The Head, Nicola Huggett

New term... new shoes... new pencil case... new child?

For quite a while before the start of the new school year, it is all up to you. There is the uniform list to negotiate (try to go through the uniform list with a current parent or older pupil to see what they think you don't need to get straight away), new shoes to order and all those other elements of preparation. It is expensive, but it is a straightforward "to do" list that as a parent you can tick off one by one and feel happy that you have done your bit.

But starting in a new school is a leap of faith both physically and emotionally. You can buy all the new pencils you like but how do you help your child negotiate those first few, far more important challenges like fitting in, making friends, choosing what to have for lunch, avoiding getting horribly lost?
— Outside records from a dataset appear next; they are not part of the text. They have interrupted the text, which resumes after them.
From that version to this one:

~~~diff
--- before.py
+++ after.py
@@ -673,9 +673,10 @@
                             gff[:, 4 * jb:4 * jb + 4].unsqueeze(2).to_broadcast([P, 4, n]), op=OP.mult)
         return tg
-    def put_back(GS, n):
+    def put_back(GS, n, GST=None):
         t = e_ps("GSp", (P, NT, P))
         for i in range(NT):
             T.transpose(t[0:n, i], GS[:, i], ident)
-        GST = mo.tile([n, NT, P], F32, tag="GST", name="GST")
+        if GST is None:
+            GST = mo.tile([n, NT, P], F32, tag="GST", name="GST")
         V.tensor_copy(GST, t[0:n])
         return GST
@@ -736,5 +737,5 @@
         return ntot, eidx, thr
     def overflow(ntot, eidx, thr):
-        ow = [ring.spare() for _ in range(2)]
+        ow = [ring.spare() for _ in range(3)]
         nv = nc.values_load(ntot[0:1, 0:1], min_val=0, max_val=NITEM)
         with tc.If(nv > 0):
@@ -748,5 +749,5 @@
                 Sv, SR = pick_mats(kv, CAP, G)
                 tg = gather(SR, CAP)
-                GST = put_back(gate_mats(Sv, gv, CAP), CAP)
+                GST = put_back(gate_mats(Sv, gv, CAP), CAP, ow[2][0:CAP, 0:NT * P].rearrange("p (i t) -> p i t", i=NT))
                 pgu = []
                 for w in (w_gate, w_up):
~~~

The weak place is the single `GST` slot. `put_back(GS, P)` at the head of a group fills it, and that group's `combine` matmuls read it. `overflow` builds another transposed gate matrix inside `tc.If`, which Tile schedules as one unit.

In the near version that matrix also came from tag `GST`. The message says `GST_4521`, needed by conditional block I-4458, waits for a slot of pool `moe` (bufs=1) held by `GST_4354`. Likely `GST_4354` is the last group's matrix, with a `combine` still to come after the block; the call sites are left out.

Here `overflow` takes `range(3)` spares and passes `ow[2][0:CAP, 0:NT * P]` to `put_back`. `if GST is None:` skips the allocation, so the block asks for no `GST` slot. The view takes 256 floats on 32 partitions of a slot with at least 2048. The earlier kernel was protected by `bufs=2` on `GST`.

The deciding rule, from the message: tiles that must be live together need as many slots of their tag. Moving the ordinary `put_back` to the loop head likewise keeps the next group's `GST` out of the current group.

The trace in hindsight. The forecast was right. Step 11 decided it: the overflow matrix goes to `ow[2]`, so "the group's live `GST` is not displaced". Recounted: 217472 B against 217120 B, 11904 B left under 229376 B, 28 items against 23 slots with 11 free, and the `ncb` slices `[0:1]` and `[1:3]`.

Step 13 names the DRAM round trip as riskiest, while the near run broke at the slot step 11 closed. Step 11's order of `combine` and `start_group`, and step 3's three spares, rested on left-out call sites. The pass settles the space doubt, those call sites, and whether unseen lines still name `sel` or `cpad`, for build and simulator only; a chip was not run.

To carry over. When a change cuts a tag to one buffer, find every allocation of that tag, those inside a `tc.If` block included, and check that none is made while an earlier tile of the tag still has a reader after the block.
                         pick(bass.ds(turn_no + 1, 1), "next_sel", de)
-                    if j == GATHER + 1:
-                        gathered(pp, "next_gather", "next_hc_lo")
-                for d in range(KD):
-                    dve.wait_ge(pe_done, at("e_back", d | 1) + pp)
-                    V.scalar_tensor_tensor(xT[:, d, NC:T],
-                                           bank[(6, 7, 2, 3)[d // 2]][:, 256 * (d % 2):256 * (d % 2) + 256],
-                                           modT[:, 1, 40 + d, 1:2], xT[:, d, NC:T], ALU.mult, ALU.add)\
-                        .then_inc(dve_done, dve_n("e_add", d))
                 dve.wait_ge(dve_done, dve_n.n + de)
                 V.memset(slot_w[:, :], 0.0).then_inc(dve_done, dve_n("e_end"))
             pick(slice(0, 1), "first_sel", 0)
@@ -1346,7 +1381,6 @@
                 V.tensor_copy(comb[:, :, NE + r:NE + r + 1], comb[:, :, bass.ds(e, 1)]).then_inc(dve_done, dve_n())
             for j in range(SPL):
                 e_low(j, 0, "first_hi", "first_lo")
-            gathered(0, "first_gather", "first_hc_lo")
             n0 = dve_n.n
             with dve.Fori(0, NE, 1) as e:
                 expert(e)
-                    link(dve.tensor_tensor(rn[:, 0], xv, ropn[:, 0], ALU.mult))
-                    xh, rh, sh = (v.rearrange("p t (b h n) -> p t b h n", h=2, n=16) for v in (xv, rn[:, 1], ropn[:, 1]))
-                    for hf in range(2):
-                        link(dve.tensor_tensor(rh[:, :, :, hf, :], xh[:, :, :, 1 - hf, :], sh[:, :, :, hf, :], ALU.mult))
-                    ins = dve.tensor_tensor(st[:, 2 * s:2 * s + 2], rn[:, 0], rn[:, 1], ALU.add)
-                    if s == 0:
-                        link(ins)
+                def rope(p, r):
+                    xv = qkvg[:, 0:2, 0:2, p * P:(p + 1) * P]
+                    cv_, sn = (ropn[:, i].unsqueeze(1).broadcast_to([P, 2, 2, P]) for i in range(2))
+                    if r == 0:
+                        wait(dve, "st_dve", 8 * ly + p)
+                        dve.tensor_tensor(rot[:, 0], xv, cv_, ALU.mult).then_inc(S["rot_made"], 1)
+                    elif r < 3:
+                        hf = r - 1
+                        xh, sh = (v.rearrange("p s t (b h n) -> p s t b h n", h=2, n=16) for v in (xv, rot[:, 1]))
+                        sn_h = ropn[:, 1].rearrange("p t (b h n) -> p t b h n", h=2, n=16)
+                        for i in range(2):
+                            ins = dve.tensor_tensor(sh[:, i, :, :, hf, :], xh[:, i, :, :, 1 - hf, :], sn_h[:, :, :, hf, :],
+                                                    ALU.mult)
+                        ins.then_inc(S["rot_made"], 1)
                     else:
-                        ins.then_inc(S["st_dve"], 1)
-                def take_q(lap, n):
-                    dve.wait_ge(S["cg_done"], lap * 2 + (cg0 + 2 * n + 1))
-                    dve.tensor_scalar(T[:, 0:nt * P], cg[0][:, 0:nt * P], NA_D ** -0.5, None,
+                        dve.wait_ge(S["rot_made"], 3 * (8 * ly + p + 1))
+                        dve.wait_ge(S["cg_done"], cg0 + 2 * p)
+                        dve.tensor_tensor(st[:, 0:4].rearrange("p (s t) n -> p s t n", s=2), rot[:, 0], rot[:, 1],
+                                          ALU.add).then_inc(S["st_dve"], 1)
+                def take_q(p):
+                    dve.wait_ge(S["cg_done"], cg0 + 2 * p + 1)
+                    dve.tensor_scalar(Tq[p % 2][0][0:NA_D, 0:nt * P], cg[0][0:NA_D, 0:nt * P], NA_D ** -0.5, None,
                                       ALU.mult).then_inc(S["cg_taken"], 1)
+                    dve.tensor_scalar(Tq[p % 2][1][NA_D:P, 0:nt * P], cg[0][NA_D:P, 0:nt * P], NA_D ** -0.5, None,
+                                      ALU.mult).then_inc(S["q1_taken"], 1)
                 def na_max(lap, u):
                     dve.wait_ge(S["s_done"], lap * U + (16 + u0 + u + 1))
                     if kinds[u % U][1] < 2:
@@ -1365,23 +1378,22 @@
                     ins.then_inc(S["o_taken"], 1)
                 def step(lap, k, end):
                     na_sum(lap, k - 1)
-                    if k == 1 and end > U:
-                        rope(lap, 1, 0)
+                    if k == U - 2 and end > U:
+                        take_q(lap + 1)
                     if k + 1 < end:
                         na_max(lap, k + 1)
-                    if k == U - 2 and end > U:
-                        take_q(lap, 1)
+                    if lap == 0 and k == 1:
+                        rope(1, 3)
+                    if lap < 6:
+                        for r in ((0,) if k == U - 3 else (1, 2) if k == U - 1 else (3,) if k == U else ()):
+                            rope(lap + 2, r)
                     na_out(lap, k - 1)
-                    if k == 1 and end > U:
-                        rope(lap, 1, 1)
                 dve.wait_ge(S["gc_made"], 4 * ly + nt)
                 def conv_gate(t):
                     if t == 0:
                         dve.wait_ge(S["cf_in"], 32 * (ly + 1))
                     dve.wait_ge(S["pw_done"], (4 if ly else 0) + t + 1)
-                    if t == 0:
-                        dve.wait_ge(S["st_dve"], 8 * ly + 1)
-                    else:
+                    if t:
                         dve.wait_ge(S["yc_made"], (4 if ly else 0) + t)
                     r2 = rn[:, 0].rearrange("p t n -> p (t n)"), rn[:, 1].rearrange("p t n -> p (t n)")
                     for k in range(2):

You teach them, by example, that they can trust school.

Above all, one thing I have learned is that the more anxious I am as a mum, the more anxious my children are. Firstly, I have to resist the temptation to spend the entire journey to school on the first day going through my mental checklist and asking them if they have got this, or that or the other . To be honest, when we are 20 minutes from home, are we really going to turn the car around and go back for it? If not, then what is the point of worrying the rest of the way? In the end it is important not to panic about what you haven't got and just to remember that school will have all these things, lots of them, and all your child needs to do is be honest and ask.

Secondly, on your first (or your twenty fifth) day of dropping off, don't expect your child to want to throw their arms around you in full view. I have been one of those mums at the school gate left with my arms outstretched for one last kiss as my son anxiously puts as much distance between me and him as possible. They still love you even if they don't want to kiss you goodbye in front of their potential new friends.

And thirdly, try not to have a post mortem of every day, in detail, the minute they get in the car door. School is a very tiring place inevitably and trying to curtail our parental need for information about what they have been doing in every minute (because we are used to knowing that and knowledge is power!) is very hard.

It is better to do four things as a rule. Give them a confident smile (to show you have every faith that whatever might have gone wrong will be fine), a hug (out of sight of their peers), something to eat and ask one question "What went well today?". That way you can show you trust the place and the people you have entrusted them to, and that will mean your children will too. That's probably the most important first step.